After the incubation, place the tube on ice and add 990 microliters of pre-chilled HT1. Now, aliquot 100 microliters of denatured fix in a new 1.5 milliliter tube and add 300 microliters of pre-chilled HT1 to obtain a 10 picomolar final concentration of fix. Finally, in a new 1.5 milliliter tube, mix 510 microliters of denatured library pool with 90 microliters of denatured fixed library, thus obtaining a final 10 picomolar pool with 15%of fix control to be sequenced.
This image shows the analysis of 3498, 2989, and 4103 clusters of recurrent MLV integration sites in hematopoietic stem progenitor cells, erythroid progenitors and myeloid progenitors respectively. In each cell population, greater than 95%of MLV clusters overlapped with epigenetically defined enhancers and promoters. Cell specific MLV targeted regions were highly acetylated and associated with cell specific expression of the targeted gene.
Examples are the promoter of HSP specific SPINK2 gene. The locus control region containing potent enhancers of the erythroid specific beta-like globin genes. Enhancers located upstream of the NPP specific LYZ gene.
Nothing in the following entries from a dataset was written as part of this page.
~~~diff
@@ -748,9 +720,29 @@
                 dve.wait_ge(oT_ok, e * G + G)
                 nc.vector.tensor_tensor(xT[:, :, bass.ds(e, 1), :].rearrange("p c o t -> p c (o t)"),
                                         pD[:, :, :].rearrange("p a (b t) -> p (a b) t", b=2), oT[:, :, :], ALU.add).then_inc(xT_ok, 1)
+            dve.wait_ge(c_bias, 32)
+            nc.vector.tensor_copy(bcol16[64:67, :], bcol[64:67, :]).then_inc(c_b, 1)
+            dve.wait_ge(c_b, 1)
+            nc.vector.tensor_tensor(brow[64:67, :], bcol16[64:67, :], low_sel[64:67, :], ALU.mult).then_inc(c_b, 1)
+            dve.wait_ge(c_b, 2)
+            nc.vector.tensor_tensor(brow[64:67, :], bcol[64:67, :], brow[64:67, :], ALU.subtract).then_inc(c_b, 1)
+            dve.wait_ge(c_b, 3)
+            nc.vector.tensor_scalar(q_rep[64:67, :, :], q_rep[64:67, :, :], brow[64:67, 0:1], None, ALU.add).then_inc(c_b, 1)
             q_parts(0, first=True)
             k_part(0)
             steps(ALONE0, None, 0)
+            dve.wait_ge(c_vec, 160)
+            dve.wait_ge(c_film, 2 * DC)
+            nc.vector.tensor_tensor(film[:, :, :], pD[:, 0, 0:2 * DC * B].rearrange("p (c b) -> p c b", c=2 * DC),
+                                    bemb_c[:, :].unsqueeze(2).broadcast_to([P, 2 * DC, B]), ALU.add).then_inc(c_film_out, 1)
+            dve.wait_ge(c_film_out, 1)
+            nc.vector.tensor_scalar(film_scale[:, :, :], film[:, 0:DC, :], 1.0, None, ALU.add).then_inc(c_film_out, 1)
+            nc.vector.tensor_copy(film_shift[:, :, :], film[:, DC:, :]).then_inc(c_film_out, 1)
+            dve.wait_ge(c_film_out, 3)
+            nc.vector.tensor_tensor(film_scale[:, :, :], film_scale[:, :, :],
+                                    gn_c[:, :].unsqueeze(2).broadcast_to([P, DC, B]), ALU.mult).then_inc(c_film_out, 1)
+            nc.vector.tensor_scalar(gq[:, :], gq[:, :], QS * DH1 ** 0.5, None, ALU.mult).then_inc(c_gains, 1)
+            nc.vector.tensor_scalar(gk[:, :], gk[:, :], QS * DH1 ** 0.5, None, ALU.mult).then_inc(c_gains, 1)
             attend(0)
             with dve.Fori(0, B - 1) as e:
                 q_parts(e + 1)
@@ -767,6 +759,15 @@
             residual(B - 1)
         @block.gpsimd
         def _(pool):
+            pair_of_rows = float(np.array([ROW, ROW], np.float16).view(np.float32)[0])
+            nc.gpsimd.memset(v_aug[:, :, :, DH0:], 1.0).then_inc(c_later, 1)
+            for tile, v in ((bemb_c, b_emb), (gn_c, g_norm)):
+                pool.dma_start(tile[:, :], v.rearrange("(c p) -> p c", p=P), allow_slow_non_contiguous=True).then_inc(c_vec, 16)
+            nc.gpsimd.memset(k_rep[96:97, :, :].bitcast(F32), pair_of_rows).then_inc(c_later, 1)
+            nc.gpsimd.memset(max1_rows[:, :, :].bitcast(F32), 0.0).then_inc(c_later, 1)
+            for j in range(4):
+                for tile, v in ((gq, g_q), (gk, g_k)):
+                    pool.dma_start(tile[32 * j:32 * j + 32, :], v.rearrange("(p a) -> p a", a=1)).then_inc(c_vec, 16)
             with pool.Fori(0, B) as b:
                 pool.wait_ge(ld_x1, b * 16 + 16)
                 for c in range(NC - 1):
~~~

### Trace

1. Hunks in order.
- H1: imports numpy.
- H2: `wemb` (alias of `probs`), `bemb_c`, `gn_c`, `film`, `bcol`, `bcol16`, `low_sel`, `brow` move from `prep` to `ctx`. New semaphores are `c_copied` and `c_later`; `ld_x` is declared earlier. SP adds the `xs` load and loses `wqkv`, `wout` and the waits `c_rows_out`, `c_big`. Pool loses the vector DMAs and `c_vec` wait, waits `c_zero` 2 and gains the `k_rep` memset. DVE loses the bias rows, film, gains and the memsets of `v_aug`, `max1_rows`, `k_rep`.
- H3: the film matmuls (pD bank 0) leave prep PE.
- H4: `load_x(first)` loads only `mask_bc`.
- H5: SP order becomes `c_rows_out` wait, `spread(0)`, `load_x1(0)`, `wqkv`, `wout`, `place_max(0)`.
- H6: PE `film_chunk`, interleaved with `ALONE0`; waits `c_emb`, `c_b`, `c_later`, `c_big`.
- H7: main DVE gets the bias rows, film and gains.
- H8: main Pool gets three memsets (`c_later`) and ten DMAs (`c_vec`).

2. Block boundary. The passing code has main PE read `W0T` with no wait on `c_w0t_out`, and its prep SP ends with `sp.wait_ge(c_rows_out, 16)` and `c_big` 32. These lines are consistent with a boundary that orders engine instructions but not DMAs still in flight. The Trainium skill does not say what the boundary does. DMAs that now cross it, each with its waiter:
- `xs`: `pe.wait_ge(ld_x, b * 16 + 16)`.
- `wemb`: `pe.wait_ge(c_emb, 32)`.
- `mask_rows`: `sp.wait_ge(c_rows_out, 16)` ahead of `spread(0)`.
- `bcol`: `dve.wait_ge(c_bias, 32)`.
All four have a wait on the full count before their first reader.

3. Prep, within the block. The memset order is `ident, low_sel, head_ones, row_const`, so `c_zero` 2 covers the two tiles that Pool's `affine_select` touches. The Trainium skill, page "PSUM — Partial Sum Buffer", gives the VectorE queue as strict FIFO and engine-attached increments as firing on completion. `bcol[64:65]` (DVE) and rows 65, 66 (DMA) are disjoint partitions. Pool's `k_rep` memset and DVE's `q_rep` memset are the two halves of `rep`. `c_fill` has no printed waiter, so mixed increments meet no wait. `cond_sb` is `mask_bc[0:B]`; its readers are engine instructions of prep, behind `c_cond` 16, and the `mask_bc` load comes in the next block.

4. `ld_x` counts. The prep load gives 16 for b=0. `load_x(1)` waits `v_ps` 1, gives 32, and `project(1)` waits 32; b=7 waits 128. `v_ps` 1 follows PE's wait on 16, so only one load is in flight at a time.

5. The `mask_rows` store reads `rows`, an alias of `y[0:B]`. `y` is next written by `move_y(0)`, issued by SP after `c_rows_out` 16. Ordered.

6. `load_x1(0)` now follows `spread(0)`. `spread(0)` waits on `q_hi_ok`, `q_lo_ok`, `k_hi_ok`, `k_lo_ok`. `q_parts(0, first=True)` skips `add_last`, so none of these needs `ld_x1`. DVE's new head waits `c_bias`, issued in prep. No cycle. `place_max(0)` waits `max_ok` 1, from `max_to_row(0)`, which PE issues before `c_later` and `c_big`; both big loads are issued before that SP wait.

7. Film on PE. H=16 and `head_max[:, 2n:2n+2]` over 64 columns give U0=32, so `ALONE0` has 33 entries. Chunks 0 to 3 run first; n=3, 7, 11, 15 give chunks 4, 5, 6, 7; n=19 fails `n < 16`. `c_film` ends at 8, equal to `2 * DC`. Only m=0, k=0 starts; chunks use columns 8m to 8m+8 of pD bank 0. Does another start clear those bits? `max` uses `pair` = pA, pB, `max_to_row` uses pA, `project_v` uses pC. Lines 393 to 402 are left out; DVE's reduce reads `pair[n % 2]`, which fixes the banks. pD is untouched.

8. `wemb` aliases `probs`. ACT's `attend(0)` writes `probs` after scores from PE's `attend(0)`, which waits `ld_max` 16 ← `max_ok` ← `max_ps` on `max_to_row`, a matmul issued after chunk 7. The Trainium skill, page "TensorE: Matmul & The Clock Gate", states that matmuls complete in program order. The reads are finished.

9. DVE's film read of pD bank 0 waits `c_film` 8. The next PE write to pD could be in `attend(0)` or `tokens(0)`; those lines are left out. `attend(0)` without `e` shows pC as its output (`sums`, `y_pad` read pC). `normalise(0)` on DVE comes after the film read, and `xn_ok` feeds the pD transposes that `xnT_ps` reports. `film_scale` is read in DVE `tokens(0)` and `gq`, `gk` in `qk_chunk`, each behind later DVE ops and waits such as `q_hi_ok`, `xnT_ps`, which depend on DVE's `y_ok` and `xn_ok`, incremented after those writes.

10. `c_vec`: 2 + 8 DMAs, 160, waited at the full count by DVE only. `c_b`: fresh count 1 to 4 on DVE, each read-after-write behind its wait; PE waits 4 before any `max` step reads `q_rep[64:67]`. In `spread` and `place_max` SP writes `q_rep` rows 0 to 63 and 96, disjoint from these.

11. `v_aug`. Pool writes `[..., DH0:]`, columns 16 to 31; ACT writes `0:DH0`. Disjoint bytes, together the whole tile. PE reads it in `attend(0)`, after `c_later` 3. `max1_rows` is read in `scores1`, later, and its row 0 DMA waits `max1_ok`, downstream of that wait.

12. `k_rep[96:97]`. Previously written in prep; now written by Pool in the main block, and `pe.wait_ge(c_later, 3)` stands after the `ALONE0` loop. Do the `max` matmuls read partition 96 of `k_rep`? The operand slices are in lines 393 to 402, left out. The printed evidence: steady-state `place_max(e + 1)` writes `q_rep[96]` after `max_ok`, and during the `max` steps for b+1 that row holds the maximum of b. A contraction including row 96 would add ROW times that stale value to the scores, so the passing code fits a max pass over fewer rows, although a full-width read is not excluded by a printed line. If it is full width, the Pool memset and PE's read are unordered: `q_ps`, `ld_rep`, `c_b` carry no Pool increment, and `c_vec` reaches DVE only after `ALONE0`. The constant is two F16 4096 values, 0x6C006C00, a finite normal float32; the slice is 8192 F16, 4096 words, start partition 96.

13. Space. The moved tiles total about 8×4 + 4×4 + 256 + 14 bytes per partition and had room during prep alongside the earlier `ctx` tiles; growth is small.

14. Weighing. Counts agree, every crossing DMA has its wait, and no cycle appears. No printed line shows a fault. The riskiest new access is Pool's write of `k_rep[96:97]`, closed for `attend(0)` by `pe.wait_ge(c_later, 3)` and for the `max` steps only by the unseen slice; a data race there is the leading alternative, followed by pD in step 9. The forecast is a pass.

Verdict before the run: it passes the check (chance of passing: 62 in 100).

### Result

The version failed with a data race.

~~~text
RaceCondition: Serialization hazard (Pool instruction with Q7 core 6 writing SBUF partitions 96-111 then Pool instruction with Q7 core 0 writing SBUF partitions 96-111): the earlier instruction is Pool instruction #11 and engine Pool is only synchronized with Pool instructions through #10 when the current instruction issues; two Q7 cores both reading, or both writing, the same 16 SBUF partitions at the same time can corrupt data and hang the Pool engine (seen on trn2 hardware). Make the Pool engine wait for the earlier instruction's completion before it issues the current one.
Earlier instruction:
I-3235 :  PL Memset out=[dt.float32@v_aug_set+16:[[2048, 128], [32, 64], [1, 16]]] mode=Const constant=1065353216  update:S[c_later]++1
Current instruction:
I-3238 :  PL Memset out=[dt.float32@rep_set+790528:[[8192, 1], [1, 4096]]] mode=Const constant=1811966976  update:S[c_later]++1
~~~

Luciferase reporter assays validated the subset of cell specific MLV targeted enhancers in EPP and MPP. Erythroid specific MLV targeted regions had higher activity in EPP than in MPP and vice versa, confirming that MLV identifies cell specific enhancers possibly controlling the expression of nearby genes. Once mastered, this technique can be done in on week if it's performed properly.
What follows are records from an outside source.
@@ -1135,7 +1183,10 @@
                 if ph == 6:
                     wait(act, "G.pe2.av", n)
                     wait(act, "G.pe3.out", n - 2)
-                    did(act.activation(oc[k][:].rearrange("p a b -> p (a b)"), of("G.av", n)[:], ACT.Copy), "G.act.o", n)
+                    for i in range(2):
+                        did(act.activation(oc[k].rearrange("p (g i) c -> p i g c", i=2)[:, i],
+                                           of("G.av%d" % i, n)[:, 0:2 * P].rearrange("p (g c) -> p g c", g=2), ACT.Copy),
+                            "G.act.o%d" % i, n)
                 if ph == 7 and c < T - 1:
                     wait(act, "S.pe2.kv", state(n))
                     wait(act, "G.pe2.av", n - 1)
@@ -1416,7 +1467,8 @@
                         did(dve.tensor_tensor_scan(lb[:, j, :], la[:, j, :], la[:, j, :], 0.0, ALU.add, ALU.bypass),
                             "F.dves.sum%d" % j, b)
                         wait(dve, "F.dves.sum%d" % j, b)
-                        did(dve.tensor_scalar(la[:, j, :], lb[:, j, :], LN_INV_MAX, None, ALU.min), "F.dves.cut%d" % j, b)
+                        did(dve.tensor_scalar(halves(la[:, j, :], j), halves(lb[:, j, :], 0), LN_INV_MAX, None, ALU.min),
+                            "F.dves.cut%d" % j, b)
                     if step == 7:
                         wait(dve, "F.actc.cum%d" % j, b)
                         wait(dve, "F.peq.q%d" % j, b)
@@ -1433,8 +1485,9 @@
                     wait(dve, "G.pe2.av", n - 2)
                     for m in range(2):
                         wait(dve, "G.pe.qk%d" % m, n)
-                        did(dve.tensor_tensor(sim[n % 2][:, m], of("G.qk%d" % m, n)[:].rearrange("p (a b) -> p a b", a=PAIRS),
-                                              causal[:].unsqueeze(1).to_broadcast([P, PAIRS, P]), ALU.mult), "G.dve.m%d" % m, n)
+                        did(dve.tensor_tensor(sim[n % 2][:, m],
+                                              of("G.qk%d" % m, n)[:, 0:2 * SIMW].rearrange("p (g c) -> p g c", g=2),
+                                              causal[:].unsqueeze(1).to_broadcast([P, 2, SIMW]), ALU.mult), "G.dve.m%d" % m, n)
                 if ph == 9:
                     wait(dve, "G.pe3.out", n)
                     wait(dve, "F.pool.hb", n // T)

While attempting this procedure, it's important to remember to maximize the frequency of transduced cells for optimal integration site retrieval. After watching this video, you should have a good understanding of how to map viral integration sites by first adjusting the genomic DNA then ligating the genomic fragments with a DNA linker followed by amplifying the host genome viral junction via LM PCR and lastly deep sequencing the amplicon library.